Linebacker Joey Porter storms out for pregame introductions during Saturday's preseason opener.
FLAGSTAFF – Pride isn't to be underestimated.
The paychecks to play football certainly aren't small, and for that Joey Porter is thankful. The quest to win isn't a small matter either; the veteran linebacker remembers that feeling he had in Detroit in early 2007 when he won a Super Bowl with the Steelers and the memory can drive a man.
Pride, though, is what energizes Porter, what keeps him motivated in his 12th NFL season. It's what has brought him to Arizona, anxious to show he shouldn't have been unceremoniously dumped by the Dolphins in the offseason.
"Pride is about my legacy," Porter said. "I don't want to be a player that, when it is all done, they are like, 'You know, he was good for the first 10 or 12 years and then he just fell off.'
"When I leave the game, I want it to be on my terms. Where I don't think I can play at the high level, so I decide to shut it down. Not where they decide I don't have it no more and they cut me. Every day I come out here, pride plays a big role, because pride won't allow me to play mediocre."
Porter is a Cardinal because he was needed. He was needed by a coaching staff that was looking for a dynamic outside pass rusher, something missing in recent seasons. He was needed by defensive veterans like Darnell Dockett and Adrian Wilson who were stinging after cohorts Karlos Dansby and Antrel Rolle skipped town in free agency. He was needed by a transitioning roster that could use Porter's simmering intensity and penchant for saying things without holding back.
Porter needed the Cardinals too. He needed to be reunited with coaches and players he had once been with in Pittsburgh that understood how he operated. And he needed to be needed, to have a team embrace him as a key component one more time.
At 33, Porter knows he doesn't have a lot of seasons left. He just wants a little time to show this season isn't his expiration date.
He had a career-high 17.5 sacks two years ago, and even last year – when he fell out of favor with the Dolphins – he had nine sacks, which would have led the Cardinals. With youth behind him (Cody Brown, the injured O'Brien Schofield), the Cards would like Porter to be able to bridge the gap for a couple of seasons until their draft picks are ready.
"There are a lot of things he brings to the table besides just sacks," coach Ken Whisenhunt said. "Joey wants sacks, and there is no question about that, and I want Joey to have sacks. But I think that won't be the determining factor in how we measure him in the season. Sometimes he is going to have to take on the pulling guard and force the run back inside. He'll have to contribute to our scheme, maybe picking for Calais Campbell or Darnell Dockett on a stunt.

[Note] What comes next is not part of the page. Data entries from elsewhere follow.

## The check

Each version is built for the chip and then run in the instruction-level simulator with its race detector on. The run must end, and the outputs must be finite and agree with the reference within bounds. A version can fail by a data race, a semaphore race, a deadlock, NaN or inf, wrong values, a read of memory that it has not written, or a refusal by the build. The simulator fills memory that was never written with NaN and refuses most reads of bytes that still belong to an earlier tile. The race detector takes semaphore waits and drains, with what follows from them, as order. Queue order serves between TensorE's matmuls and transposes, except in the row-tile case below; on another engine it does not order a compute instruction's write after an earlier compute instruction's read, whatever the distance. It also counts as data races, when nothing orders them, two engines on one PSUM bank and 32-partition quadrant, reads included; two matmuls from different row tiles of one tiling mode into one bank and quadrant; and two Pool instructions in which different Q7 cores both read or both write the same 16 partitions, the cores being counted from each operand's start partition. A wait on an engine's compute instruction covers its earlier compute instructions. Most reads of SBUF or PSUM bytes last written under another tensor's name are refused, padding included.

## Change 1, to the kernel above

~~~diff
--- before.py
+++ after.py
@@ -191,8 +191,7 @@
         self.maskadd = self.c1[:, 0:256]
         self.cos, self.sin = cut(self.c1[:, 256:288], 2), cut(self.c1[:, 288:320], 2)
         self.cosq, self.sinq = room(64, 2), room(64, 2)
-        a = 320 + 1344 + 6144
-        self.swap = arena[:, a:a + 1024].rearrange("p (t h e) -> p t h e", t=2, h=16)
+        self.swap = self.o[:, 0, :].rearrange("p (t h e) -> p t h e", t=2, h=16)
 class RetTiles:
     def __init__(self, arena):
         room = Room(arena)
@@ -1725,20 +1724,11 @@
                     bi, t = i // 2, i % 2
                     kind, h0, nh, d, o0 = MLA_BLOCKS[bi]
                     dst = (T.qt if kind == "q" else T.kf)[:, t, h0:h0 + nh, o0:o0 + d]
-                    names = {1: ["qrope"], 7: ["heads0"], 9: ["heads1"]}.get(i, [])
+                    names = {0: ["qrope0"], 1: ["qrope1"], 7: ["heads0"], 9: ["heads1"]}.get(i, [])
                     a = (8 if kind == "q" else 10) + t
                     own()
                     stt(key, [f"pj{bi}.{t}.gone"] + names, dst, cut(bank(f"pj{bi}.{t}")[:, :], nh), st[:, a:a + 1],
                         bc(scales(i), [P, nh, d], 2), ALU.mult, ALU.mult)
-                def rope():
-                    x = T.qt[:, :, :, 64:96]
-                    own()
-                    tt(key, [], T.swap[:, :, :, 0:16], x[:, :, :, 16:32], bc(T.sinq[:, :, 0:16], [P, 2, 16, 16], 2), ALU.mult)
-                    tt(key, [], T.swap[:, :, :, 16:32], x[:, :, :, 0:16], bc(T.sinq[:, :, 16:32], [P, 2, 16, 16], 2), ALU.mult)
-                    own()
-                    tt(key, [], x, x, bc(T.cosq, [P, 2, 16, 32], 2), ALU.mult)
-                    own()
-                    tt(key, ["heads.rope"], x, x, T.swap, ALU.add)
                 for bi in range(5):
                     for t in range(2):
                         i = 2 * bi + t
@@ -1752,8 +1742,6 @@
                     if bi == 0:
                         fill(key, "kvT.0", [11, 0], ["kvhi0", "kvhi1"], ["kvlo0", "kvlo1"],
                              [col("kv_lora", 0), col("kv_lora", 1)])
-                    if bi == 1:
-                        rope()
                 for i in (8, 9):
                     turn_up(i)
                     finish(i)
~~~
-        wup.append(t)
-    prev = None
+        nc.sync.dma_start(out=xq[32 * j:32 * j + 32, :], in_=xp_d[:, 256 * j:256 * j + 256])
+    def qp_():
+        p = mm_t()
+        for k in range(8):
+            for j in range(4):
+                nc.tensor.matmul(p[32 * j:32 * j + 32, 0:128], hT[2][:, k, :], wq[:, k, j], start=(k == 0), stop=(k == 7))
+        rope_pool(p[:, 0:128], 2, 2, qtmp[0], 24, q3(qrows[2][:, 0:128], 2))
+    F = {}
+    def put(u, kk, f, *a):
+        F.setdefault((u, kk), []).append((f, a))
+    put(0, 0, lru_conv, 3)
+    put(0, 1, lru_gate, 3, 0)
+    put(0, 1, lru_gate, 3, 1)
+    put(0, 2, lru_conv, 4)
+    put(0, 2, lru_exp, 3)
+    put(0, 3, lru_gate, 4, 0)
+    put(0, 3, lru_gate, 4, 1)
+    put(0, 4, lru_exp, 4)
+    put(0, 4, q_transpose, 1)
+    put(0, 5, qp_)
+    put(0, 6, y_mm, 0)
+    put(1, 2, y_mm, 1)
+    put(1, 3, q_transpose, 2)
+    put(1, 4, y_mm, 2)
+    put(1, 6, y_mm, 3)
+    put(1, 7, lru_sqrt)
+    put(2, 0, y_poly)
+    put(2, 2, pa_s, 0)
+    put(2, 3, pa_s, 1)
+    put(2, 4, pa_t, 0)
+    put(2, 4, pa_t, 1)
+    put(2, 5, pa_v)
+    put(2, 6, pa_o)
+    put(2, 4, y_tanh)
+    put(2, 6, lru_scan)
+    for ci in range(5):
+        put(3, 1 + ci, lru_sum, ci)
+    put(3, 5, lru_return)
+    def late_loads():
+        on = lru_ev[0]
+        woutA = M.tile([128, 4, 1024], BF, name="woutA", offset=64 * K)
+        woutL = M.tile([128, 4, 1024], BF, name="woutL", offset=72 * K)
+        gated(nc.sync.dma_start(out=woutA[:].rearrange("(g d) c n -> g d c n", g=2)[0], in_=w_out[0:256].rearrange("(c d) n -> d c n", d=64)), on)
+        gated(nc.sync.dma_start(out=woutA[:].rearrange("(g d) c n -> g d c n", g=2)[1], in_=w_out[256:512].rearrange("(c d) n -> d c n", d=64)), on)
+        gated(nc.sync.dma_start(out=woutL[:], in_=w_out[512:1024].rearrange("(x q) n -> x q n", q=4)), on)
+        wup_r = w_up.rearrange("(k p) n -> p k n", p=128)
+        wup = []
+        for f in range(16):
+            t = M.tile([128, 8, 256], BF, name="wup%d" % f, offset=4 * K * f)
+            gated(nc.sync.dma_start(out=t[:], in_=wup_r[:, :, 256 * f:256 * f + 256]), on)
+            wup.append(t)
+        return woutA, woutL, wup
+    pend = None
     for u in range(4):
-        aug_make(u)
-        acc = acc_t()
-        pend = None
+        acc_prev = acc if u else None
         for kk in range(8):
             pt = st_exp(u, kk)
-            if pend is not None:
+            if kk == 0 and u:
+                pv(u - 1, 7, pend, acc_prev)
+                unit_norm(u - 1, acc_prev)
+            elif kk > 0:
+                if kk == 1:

"But to be clear, I do want him to have as many sacks as possible."
Porter is also the guy who bellowed at Brown at a practice earlier in camp, angry Brown let tight end Stephen Spach grab his face mask without enough retaliation. Aside from his production, he meshes well with Dockett and Wilson to bring an edge to the defense.
Whisenhunt also knows Porter well enough to want Porter to become the role model for the young players that will eventually replace him.
"You can tell Joey loves to play the game of football and he loves his teammates," rookie linebacker Daryl Washington said. "Just a great guy in the locker room, a great guy to look up to, a great personality. He is one of those motivators, gets you ready even for a practice."
That's why Porter wanted to come to Arizona. There was a trust the Cardinals wanted him to be the player he always was, the player who starred in Pittsburgh (and was crushed when the Steelers didn't bring him back in 2007).
Porter went through two coaches in three years in Miami, and while he was a Pro Bowler in 2008, his playing time dwindled last season.
"I guess how I play, how vocal I am in the locker room, with what the coaches wanted me to do, Miami's mindset was, 'We don't really want a strong personality in the locker room,' " Porter said. "I don't know if they didn't think I was leading them in the right direction or whatever the case may be, but they cut me, and I was fine with that because it was clear I wasn't one of their guys.
"(The Cardinals) knew I'd be one of the best teammates you could have, no matter the picture painted of me with other teams. It didn't matter to Whiz because he knew the real me."
Fellow linebacker and close friend Clark Haggans said Porter "embraces" the questions swirling around him. Porter insists he'd step aside if one of the younger players beats him out, although he doesn't think that'll happen. Not yet.
He's too proud to allow that to play out.
"You read the papers and the web sites and they all say the question everyone wants to know is, 'Does he still have it?' " Porter said. "My key thing is, I don't know when I lost it. That's another year I have to prove it -- to them, to the coaching staff, to the fans of Arizona and most of all, myself."